Activation of the HPA axis during chronic psychological or physical stress has been shown to alter the composition gut microbiota and increase gut permeability. These are both key factors in IBS. Changes in the gut microbiota and gut permeability has been linked to the development of depression and anxiety, due to altered communication along the HPA axis, as well as chronic inflammation. This is the gut-brain cycle that can be tricky for those living with IBS. Research has also shown that exposure to stress early in life can actually increase susceptibility to stress because the HPA axis is abnormal, which also puts that individual at risk of gut dysbiosis (changes in microbiota) and IBS. In reverse, gut bacteria can produce brain chemicals along the HPA axis called neurotransmitters, including dopamine, norepinephrine, GABA (gamma-aminobutyric acid) and the precursors to serotonin. Alterations in these neurotransmitters can impact how we feel. For those with IBS, this means that gut dysbiosis may be leading to feelings of anxiety or depression. There is also a small amount of research that shows a possible connection between a healthy gut microbiota and reduced risk for neural conditions, like alzheimer’s and dementia.

What can we do?

The role of stress in the development of IBS and symptoms highlights the need for a stress management approach to manage IBS. You can reduce stress by eliminating unnecessary stressors in your life, by increasing dopamine and lowering cortisol levels with exercise, and reducing cortisol and lowering heart rate through breath and meditation. There is also research to support gut directed hypnotherapy to help with psychological symptoms.

It’s also important to support the gut microbiota to prevent poor signaling from the gut to the brain that could lead to anxiety and depression. Our gut bacteria are so complex and unique, and there’s still so much we have to learn about them. The goal is to have a diverse, and large number of beneficial bacteria populating the gut. This can help reduce negative bacteria, and will contribute to improved digestion and a stronger immune system.

Here are a few ways you can support a healthy gut microbiota:

  • Plants! Eat a plant-heavy diet from whole grains, fruits, vegetables, and plant-proteins (legumes, nuts/seeds, tofu/tempeh).
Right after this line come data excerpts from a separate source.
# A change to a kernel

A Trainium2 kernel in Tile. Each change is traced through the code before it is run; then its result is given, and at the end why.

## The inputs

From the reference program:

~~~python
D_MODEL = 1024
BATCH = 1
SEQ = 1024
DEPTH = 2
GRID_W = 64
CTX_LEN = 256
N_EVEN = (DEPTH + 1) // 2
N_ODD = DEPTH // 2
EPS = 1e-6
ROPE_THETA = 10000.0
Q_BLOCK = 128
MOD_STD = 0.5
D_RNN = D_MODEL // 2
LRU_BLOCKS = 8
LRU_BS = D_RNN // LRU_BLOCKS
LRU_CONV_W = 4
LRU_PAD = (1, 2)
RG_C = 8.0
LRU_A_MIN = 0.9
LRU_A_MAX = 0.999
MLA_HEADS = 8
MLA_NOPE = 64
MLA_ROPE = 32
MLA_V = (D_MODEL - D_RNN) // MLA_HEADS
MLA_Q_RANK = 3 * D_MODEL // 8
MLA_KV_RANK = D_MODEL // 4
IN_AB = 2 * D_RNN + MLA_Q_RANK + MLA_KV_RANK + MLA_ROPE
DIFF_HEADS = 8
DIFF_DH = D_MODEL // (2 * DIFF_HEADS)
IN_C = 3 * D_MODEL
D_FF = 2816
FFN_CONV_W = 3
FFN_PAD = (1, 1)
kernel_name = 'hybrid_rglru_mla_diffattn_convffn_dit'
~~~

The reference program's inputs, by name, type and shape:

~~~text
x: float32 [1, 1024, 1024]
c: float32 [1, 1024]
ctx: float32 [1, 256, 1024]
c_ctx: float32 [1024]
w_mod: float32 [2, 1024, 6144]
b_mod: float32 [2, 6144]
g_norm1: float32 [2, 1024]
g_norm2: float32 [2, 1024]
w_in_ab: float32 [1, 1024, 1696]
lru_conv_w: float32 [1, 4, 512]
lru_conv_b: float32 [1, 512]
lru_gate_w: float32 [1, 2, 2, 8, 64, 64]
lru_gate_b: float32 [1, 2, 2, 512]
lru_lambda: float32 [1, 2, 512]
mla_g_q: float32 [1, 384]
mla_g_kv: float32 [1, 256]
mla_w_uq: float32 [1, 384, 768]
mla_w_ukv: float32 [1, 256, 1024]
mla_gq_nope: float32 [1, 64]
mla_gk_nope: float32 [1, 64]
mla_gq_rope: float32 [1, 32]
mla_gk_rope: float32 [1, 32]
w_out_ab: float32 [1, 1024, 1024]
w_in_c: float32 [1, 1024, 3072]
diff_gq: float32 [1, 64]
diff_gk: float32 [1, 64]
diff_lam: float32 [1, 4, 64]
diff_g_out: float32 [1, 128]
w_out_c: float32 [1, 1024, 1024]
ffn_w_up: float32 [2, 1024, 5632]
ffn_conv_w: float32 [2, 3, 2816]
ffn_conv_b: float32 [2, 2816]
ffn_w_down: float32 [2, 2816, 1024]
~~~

These provide fiber that the beneficial bacteria feed on and thrive on!

  • Less sugar, caffeine & alcohol. These are all fine in moderation, but excessive amounts can promote negative bacteria, which would lower beneficial bacteria.

  • Exercise! Low intensity exercise has been shown to support beneficial bacteria.

  • Get outside. Being in the outdoors not only increases your feel good hormones, but the microbes in the area and on the ground can help increase beneficial bacteria inside the gut.

  • Probiotics. There is limited research here, but there is a small amount of evidence to support using supplemental probiotics to support a beneficial gut microbiota. Work with a dietitian to pick a probiotic that is best for your needs. It’s also helpful to eat probiotic-rich foods from yogurt, kimchi, kefir, sauerkraut, and kombucha.

  • Reduce the stress! This is a bit repetitive, but we already know the stress response can alter the gut microbiota, so if you want to increase your beneficial bacteria you have to reduce stress levels. If you have a hard time getting control of this, a mental health professional could be helpful.

  • Avoid excessive antibiotic use. Antibiotics are incredible for getting rid of bacterial infections in the body, but they also clear out some of the beneficial microbes. Antibiotics should not be the first line of therapy for every single infection, so talk with your doctor about all options before starting an antibiotic round.

That’s a lot of information, so take a second and set one action item today that you can start implementing into your life to support your gut microbiota and reduce your stress!